Twice married, Debussy had numerous affairs. Green-eyed Gabrielle Dupont, who can be seen in all her statuesque glory among the photographs in Lockspeiser’s book, attempted suicide when their ten-year relationship ended, and his first wife shot herself on the Place du Concorde after a letter from Debussy telling her that the marriage was over (she survived). That’s the composer’s 11-year-old daughter, Claude-Emma (Chouchou), sharing a picnic on the grass with her straw-hatted father in the photograph on the cover of Arturo Benedetti Michelangeli’s 1988 recording of the Preludes. You can imagine something of the father-daughter relationship if you to go to “Debussy plays Debussy” on YouTube and listen as Debussy plays “Golliwog’s Cake-Walk,” from the Childrens Corner suite he wrote for Chouchou, whose smiles, he told a friend, “helped him overcome periods of black depression.” In a letter home, he writes of how sad he is “not to hear your songs and your laughter and all that noise which sometimes makes you an unbearable little person.” Before going into surgery in 1915, he tells his wife that she and Chouchou “are the only two beings who should prevent me from disappearing altogether.”
The Last Word
For Lockspeiser, Debussy’s child provides the most reliable eyewitness account of his death from cancer on March 25, 1918, as German artillery bombarded Paris. In a letter to her half-brother, she writes, “When I went back into the room Papa was sleeping and breathing regularly but in short breaths. He went on sleeping in this way until ten o’clock in the evening, and at this time, sweetly, angelically, he went to sleep for ever.” At the funeral, Chouchou did her best not to cry, for her distraught mother’s sake. “I saw him for the last time in that horrible box …. As I almost fell over I couldn’t kiss him.”

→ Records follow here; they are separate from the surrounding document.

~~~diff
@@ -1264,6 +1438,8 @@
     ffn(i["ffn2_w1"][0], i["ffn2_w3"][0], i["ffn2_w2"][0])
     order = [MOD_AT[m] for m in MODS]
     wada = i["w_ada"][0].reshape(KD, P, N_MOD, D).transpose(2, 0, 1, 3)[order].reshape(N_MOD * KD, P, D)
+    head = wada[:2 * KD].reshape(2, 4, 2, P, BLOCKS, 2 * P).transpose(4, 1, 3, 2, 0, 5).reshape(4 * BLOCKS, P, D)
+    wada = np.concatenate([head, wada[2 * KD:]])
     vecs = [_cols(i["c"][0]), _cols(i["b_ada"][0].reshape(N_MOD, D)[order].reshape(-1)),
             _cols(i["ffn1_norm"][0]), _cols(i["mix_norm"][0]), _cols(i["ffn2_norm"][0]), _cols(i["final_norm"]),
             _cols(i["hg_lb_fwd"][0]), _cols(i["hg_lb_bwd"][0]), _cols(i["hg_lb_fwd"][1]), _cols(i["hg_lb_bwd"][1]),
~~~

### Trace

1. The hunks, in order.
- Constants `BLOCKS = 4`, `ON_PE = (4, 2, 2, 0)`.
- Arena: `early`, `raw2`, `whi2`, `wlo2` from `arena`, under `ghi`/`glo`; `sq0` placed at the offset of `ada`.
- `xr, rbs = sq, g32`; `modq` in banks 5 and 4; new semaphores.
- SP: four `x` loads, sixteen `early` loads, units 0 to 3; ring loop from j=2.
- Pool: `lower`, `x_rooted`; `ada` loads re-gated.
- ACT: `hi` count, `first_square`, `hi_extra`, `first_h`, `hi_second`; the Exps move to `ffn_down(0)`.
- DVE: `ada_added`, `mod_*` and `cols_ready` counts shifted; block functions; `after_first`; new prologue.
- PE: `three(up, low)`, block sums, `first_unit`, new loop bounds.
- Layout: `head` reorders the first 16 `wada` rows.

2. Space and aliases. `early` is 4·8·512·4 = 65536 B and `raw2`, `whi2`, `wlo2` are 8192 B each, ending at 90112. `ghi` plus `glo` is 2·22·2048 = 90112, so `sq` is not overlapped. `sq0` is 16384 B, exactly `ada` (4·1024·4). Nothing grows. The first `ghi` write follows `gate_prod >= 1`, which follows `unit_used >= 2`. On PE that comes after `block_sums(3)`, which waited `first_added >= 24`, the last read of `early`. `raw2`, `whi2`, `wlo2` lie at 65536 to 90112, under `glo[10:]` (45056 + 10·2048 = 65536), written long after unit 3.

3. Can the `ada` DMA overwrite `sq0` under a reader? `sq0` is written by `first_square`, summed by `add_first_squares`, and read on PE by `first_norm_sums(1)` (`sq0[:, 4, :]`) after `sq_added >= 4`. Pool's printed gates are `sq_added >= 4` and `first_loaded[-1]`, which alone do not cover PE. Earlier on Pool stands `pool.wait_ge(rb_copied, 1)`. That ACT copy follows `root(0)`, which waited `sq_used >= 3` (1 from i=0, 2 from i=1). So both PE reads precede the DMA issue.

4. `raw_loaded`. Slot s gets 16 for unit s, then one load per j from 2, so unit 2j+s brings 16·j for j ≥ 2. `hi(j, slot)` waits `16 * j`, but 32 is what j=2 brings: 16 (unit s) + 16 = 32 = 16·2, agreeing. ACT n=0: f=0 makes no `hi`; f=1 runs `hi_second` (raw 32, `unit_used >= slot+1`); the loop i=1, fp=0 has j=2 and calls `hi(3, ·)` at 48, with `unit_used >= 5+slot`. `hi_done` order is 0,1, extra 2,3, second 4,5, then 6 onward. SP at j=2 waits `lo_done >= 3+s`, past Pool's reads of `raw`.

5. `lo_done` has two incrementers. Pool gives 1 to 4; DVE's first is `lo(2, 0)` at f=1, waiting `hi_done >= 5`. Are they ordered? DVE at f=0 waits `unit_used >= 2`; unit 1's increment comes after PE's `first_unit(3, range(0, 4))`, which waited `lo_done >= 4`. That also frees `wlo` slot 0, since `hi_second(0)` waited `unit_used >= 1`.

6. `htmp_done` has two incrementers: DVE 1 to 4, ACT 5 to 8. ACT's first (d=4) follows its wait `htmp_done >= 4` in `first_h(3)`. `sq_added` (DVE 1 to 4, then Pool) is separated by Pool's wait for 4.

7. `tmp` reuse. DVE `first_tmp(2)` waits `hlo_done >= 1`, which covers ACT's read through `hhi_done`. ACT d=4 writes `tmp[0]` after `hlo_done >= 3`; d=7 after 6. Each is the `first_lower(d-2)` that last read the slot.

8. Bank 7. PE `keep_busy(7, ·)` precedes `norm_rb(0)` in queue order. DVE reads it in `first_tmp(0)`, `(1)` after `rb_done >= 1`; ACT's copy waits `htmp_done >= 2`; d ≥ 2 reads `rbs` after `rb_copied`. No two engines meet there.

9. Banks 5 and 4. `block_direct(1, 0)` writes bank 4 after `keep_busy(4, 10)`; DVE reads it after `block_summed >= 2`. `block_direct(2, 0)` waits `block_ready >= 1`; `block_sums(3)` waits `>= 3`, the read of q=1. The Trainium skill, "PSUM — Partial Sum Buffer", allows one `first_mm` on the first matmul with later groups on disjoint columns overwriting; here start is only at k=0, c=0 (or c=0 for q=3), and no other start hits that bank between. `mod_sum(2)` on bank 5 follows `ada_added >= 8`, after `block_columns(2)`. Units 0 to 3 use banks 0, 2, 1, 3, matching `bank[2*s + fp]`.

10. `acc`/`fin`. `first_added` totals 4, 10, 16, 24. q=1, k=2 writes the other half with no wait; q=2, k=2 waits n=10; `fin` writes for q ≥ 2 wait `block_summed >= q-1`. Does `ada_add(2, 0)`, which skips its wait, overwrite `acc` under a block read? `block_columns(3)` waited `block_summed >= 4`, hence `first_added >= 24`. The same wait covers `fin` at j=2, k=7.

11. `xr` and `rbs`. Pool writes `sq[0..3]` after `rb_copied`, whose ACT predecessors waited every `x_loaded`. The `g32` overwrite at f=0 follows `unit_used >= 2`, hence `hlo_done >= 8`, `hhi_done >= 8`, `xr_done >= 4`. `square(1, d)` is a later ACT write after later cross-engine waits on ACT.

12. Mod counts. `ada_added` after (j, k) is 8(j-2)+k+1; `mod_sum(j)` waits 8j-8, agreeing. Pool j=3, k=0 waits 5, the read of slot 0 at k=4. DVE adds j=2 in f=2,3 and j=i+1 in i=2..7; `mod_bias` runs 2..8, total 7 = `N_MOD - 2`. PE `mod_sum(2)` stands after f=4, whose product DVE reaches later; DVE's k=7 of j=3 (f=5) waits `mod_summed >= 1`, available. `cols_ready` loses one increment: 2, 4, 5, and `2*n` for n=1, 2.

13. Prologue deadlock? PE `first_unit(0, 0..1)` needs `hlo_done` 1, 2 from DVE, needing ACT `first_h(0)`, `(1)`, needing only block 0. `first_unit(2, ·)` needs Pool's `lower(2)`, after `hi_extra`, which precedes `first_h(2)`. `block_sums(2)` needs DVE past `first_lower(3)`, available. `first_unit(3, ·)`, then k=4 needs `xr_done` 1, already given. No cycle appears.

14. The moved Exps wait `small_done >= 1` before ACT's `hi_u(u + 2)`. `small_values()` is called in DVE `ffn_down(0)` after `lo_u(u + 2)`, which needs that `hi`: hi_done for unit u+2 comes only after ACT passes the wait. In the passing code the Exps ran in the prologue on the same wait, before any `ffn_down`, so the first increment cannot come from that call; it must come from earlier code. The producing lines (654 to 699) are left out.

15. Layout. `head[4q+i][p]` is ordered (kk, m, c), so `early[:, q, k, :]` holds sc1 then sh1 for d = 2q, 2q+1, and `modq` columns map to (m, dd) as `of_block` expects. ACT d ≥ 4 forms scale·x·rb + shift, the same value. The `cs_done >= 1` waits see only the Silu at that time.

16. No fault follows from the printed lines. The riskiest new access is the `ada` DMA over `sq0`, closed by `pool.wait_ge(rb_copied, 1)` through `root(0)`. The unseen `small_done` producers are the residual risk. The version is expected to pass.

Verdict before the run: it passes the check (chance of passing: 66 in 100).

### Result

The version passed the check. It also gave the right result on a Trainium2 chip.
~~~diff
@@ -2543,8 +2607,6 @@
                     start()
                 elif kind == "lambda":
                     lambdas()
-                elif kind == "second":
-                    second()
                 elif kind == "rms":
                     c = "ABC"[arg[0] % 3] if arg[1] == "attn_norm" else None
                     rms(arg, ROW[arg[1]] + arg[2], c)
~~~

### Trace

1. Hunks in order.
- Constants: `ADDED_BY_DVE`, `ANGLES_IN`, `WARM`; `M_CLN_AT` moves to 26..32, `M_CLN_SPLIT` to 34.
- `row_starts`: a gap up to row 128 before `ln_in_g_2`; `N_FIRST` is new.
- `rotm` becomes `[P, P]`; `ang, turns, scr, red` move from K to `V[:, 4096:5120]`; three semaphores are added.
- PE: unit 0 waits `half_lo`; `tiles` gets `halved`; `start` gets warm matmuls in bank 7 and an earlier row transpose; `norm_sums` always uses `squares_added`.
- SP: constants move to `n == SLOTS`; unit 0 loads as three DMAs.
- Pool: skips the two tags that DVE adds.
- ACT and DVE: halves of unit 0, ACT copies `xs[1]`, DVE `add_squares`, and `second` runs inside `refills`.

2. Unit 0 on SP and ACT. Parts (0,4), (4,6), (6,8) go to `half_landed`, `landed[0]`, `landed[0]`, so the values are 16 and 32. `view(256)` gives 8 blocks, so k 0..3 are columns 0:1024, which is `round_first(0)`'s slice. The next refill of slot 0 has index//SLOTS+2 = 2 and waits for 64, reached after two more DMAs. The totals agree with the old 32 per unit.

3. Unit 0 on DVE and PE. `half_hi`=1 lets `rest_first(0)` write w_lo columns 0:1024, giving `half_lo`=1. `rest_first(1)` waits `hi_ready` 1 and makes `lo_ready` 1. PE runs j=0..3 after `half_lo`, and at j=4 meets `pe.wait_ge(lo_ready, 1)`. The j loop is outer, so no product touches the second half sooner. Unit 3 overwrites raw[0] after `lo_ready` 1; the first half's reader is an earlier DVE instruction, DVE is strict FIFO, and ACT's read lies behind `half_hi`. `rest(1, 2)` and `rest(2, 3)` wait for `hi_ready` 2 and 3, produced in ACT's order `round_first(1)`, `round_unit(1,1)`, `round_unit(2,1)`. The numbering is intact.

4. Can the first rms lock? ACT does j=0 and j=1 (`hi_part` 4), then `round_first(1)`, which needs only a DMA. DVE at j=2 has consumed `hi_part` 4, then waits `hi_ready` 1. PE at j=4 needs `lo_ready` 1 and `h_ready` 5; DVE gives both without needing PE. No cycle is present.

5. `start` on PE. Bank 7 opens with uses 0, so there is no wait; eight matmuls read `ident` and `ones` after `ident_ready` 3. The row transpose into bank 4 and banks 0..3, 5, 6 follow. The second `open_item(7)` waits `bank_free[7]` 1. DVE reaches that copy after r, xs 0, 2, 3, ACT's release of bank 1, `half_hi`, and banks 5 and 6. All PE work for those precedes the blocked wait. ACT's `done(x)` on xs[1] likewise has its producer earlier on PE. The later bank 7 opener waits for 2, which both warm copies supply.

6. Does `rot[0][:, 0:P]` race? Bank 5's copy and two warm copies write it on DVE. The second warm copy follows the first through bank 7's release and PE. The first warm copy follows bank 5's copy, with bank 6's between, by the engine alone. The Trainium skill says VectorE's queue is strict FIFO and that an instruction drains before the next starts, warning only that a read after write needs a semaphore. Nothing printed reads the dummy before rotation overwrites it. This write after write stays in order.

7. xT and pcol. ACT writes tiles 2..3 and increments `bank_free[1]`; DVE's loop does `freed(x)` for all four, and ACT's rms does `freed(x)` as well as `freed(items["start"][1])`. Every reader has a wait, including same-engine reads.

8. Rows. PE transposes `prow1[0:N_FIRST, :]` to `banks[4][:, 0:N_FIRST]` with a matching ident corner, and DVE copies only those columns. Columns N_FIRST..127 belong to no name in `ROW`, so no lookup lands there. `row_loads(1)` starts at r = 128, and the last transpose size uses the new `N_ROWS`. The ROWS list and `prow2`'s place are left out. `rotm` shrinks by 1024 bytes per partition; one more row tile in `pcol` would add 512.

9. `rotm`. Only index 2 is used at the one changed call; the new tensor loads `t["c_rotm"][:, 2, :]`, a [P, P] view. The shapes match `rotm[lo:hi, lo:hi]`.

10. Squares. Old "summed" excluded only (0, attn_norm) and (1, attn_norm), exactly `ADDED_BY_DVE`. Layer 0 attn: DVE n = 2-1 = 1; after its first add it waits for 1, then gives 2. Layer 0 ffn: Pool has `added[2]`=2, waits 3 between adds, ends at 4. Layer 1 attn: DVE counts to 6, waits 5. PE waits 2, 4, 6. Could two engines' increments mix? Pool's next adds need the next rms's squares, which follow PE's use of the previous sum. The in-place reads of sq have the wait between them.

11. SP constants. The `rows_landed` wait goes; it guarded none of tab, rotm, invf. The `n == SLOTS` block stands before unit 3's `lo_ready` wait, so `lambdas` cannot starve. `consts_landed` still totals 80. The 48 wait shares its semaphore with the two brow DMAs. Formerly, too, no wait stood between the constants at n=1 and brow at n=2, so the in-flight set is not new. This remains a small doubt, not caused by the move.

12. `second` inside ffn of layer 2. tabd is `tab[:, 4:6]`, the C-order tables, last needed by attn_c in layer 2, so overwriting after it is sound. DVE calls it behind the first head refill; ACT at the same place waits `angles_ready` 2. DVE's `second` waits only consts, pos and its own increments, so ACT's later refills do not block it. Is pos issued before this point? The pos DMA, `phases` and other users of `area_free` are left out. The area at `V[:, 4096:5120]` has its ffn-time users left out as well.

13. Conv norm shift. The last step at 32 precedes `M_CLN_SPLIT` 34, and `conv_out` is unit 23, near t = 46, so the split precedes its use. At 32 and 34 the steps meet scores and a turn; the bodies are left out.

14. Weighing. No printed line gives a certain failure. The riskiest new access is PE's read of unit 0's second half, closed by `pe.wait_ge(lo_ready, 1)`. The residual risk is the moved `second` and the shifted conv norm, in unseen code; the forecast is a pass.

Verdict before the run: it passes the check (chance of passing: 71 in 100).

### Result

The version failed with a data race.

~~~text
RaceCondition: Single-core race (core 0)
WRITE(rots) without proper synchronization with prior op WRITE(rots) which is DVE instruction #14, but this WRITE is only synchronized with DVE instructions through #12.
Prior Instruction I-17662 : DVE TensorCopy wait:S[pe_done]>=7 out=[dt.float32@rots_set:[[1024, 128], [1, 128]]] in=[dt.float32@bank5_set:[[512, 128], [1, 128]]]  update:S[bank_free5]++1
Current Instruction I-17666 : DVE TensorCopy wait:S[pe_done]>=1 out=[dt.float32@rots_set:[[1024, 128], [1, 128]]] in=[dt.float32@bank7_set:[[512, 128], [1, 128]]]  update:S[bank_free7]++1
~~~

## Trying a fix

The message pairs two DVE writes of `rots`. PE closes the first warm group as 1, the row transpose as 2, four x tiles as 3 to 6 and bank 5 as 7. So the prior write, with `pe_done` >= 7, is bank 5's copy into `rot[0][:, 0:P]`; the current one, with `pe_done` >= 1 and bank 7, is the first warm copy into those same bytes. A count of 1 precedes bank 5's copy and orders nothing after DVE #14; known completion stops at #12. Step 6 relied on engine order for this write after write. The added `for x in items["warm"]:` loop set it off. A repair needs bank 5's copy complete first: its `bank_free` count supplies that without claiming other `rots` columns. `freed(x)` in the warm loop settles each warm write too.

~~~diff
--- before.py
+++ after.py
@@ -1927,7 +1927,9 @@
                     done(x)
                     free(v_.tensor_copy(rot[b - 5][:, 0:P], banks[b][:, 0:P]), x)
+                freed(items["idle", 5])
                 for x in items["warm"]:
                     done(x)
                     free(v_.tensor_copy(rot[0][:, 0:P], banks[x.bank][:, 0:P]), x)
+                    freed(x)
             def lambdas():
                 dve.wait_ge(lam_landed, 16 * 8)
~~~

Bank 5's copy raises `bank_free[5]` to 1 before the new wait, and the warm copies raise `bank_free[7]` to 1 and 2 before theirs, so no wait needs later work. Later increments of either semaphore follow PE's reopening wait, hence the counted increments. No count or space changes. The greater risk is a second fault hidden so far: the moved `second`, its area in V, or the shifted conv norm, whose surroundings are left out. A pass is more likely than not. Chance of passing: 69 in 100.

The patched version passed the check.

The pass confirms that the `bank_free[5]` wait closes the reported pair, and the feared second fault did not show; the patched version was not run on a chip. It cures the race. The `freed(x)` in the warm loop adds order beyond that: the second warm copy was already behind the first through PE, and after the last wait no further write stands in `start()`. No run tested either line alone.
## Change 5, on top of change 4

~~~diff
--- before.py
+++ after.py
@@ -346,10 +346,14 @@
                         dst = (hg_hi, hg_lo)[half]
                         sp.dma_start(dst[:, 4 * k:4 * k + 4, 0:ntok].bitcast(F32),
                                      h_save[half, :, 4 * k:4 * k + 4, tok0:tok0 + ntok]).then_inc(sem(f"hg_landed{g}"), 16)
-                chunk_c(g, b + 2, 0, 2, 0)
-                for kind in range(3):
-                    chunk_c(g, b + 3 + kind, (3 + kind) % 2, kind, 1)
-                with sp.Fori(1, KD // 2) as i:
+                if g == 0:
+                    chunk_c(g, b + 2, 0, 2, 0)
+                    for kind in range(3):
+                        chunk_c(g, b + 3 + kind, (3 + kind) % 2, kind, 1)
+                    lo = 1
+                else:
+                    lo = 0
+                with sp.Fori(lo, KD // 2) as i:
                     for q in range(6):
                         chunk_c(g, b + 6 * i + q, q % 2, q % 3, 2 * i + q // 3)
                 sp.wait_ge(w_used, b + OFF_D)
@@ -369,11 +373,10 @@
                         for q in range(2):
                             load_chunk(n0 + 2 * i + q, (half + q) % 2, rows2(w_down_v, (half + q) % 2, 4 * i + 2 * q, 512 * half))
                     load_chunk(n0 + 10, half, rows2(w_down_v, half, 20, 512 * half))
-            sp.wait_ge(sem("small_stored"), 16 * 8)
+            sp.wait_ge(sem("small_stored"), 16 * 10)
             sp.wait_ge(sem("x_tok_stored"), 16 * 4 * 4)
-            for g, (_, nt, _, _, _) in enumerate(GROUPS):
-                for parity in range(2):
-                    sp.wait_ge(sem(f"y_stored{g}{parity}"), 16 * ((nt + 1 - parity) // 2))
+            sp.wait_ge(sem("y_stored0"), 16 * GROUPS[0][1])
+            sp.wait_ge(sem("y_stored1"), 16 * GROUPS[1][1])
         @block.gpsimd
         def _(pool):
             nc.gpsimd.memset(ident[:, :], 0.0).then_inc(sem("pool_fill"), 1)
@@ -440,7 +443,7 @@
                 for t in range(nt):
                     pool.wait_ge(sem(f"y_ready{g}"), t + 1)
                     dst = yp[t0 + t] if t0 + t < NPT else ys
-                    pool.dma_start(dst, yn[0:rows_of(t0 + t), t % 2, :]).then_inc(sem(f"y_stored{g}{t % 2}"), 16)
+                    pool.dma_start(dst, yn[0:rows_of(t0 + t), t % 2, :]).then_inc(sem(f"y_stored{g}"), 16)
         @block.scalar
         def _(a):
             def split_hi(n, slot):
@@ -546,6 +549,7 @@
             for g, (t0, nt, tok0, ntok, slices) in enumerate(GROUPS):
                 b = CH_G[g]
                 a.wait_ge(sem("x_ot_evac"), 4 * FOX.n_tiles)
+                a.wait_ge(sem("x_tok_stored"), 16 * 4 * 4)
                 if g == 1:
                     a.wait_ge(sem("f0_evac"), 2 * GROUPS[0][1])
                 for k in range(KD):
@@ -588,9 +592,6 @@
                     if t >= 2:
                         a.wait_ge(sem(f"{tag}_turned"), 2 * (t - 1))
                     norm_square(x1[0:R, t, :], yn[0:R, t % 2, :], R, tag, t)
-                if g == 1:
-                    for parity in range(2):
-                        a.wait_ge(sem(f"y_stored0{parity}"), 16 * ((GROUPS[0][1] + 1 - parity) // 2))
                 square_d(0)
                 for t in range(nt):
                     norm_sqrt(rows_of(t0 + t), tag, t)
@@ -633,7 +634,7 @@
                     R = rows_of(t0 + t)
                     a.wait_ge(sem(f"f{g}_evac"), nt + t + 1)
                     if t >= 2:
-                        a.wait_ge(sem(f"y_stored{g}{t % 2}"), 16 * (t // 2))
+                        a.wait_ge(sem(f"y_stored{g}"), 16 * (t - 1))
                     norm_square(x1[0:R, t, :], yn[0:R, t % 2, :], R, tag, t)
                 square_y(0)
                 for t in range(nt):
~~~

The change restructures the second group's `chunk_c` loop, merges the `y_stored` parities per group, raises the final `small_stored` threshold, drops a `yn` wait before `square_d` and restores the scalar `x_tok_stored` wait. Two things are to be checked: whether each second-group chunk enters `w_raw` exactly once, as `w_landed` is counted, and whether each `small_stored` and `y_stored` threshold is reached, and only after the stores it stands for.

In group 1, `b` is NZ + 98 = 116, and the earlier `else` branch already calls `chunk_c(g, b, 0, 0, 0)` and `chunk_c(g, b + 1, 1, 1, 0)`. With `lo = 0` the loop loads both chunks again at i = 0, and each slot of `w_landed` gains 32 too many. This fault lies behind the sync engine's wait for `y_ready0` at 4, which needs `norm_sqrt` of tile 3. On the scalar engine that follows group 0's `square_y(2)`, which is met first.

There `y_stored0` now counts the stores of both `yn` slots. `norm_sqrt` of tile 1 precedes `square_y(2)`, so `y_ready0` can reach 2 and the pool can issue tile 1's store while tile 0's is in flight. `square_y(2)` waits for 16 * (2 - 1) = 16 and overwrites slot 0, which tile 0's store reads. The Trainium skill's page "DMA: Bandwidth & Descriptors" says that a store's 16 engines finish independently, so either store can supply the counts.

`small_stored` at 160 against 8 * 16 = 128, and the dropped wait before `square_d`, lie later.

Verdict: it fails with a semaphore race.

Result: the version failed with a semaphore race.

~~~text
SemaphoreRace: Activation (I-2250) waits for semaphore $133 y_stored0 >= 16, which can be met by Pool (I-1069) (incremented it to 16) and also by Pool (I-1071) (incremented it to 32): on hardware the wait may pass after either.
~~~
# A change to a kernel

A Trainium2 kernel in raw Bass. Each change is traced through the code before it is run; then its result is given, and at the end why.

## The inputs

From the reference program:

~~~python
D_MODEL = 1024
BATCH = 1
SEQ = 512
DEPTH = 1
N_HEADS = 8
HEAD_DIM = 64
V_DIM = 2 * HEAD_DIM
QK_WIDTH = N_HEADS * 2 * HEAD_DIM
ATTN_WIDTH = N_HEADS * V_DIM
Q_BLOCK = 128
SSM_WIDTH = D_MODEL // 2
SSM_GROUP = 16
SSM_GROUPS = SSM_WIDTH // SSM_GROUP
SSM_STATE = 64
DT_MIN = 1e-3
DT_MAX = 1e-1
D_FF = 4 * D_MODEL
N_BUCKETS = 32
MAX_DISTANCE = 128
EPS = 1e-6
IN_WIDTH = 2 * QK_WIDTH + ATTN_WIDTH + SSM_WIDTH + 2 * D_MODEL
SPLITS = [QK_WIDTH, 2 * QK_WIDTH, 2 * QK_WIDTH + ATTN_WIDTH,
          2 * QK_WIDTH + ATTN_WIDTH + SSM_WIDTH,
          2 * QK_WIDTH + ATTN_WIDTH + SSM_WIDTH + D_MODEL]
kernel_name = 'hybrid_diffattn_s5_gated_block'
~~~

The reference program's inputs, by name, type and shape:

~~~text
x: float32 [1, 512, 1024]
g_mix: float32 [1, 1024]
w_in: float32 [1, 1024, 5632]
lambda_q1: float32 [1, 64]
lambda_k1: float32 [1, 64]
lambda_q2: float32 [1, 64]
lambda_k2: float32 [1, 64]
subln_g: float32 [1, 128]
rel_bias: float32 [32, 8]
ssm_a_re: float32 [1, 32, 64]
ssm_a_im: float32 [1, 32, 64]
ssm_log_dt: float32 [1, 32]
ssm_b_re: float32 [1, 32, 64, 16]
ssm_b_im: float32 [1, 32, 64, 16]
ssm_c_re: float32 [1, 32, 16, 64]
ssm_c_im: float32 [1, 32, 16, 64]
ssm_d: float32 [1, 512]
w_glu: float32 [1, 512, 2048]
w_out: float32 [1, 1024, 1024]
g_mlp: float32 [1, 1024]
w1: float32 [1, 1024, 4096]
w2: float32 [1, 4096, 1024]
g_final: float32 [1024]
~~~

Chouchou herself had less than a year to live. Her death, during the diphteria epidemic, was thought to be due to an erroneous diagnosis.
Edward Lockspeiser’s biography was an invaluable resource that would not have been available but for the Princeton Public Library, which also had the Claudio Abbado Wiener Philarmonic recording of Pelléas et Mélisande, a hypnotic experience when listened to with headphones between midnight and three in the morning. I also consulted Debussy On Music, which I found at last year’s Bryn Mawr-Wellesley Book Sale.